If you have a small portal at work and need to provide a way for people to reset their password(s) or have certain authorized people reset password(s), here is a easy solution. In addition to the password reset, I also unlock the account since they have probably locked the account from trying to log in with the wrong password a million times!

Before you start, you need to know a few things first. Use Microsoft’s Active Directory Users and Computers (“ADUC”) Administrator tool on a Domain Controller to find these facts.

  1. Domain Name (ADUC)
    e.g. microsoft.local and MICROSOFT
  2. Domain Controller Name (ADUC, look under Domain Controllers)
  3. User Container (e.g. Item where all your users are located, default is “Users”)

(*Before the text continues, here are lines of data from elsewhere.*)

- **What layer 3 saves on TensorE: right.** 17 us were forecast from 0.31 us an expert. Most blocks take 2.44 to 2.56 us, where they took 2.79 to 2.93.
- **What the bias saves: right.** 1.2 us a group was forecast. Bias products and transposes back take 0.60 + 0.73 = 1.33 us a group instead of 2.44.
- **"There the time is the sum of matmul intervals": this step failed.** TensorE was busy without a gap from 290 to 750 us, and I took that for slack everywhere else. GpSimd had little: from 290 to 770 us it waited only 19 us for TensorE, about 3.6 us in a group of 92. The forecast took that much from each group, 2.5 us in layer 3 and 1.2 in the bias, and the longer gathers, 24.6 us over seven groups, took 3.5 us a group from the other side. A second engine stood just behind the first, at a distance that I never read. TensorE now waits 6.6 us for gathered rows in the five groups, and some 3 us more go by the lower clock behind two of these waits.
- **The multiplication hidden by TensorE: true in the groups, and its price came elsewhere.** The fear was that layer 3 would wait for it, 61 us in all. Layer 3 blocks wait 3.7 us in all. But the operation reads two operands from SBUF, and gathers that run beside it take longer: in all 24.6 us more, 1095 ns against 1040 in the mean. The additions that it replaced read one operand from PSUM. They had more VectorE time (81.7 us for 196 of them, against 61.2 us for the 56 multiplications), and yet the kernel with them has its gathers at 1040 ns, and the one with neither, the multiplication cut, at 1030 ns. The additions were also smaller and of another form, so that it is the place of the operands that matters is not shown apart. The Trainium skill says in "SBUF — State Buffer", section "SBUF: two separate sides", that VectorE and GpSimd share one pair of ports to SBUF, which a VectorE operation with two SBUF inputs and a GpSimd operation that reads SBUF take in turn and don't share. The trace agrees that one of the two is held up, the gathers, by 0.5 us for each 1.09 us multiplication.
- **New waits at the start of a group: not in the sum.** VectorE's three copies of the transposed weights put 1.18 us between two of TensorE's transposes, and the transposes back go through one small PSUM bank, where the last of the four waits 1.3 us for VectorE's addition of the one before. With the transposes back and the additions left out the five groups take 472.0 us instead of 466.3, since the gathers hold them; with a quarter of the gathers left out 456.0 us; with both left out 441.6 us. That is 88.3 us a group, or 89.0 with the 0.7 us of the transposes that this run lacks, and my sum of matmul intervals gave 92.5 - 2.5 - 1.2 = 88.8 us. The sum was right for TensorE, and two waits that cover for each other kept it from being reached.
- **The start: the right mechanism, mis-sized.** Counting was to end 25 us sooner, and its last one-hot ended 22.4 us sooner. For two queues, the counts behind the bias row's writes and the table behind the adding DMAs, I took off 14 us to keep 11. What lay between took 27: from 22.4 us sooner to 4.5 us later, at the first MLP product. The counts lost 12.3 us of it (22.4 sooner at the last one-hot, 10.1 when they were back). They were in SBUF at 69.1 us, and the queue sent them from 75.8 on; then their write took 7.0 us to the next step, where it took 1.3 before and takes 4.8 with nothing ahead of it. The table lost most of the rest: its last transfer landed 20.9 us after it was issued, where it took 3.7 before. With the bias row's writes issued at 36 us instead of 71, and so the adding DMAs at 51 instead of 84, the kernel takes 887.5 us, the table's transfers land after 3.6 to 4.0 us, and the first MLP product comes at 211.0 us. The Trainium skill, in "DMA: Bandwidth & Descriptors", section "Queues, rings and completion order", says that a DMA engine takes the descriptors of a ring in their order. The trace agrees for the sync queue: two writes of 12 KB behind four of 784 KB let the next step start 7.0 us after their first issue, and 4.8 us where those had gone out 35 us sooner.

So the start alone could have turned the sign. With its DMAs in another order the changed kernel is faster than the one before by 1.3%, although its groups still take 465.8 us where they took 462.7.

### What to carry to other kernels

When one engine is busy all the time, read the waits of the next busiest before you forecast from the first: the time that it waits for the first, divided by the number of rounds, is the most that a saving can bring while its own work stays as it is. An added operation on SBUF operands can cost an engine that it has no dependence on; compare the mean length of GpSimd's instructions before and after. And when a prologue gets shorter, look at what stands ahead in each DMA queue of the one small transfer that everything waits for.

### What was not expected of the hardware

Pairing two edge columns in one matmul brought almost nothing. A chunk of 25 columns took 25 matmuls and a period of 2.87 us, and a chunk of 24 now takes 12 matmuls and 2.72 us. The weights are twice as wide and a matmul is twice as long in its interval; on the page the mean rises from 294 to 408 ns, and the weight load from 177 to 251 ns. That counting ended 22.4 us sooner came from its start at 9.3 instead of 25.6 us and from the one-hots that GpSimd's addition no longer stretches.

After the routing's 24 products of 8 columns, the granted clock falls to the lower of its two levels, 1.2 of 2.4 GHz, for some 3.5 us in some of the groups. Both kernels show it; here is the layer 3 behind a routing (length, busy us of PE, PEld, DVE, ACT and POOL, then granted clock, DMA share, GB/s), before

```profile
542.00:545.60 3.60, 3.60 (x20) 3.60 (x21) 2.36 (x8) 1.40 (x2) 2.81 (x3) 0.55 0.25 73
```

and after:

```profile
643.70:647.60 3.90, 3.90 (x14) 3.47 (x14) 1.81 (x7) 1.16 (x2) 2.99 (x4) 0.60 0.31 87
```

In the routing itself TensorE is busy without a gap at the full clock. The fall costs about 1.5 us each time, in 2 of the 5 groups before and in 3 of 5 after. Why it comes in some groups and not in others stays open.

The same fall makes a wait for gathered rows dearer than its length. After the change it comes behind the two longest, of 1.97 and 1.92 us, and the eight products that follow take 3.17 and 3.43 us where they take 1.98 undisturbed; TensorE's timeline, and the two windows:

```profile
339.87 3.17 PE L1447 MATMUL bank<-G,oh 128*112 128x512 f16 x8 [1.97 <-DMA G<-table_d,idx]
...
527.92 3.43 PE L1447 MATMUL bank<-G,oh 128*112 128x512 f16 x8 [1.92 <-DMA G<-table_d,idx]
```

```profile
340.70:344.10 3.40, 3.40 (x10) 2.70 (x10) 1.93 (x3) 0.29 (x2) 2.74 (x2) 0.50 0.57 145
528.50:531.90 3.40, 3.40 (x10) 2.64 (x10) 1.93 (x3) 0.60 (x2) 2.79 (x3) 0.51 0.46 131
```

In the example below, the company local domain is “MICROSOFT.COM” and the pre-Windows 2000 name is “MICROSOFT”. My domain controller is called “SERVER1” and all my users are in the default “USERS” container.

1
2
3
4
5
6
7
8
9
10
11
12
13
14
15
16
17
18
19
20
21
22
23
24
25
26
27
28
29
30
31
32
33
34
35
36
37
38
39
40
41
42
43
44
45
46
47
48
49
50
51
52
// Import the following namespace
using System.DirectoryServices;
 
        /// <summary>
        /// Reset a user's domain password, using a domain administrators account.
        /// </summary>
        /// <param name="acct">User who needs a password reset.</param>
        /// <param name="username">Administrator User Name</param>
        /// <param name="password">Administrator Password</param>
        /// <param name="newpassword">User's new password</param>
        public void resetPassword(string acct, string username, string password, string newpassword)
        {
 
            try
            {
                // LDAP Connection String
                string path = "LDAP://SERVER1/OU=USERS,DC=MICROSOFT,DC=LOCAL";
 
                // Prefix to Add to User Name (e.g. MICROSOFT\Administrator)
                string Domain = "MICROSOFT\\"//Pre-Windows 2000 Name
 
                // Establish LDAP Connection
                DirectoryEntry de = new DirectoryEntry(path, Domain + username, password, AuthenticationTypes.Secure);
 
                // LDAP Search Filter
                DirectorySearcher ds = new DirectorySearcher(de);
                ds.Filter = "(&(objectClass=user)(|(sAMAccountName=" + acct + ")))";
 
                // LDAP Properties to Load
                ds.PropertiesToLoad.Add("displayName");
                ds.PropertiesToLoad.Add("sAMAccountName");
                ds.PropertiesToLoad.Add("DistinguishedName");
                ds.PropertiesToLoad.Add("CN");
 
                // Execute Search
                SearchResult result = ds.FindOne();
 
                string dn = result.Properties["DistinguishedName"][0].ToString();
 
                DirectoryEntry uEntry = new DirectoryEntry("LDAP://" + dn, username, password);
 
                uEntry.Invoke("SetPassword", new object[] { newpassword });  //Set New Password
                uEntry.Properties["LockOutTime"].Value = 0;  //Unlock Account
                uEntry.CommitChanges();
                uEntry.Close();
 
            }
            catch (Exception e)
            {
                // Log Error
            }
        }

The function above does all the work, but this probably won’t work by default since IIS is normally run under a low privileged local account. In order to change somebody’s password you need to use Impersonate a Domain Administrator’s account to have this capability.

** Important note, if your admin accounts are stored with your user accounts then this code could be used to reset your admin password! This is a big NO-NO since it could effectively lock you out of the network. Consider putting your users in a different container/OU and setting the filter to only look in this one place!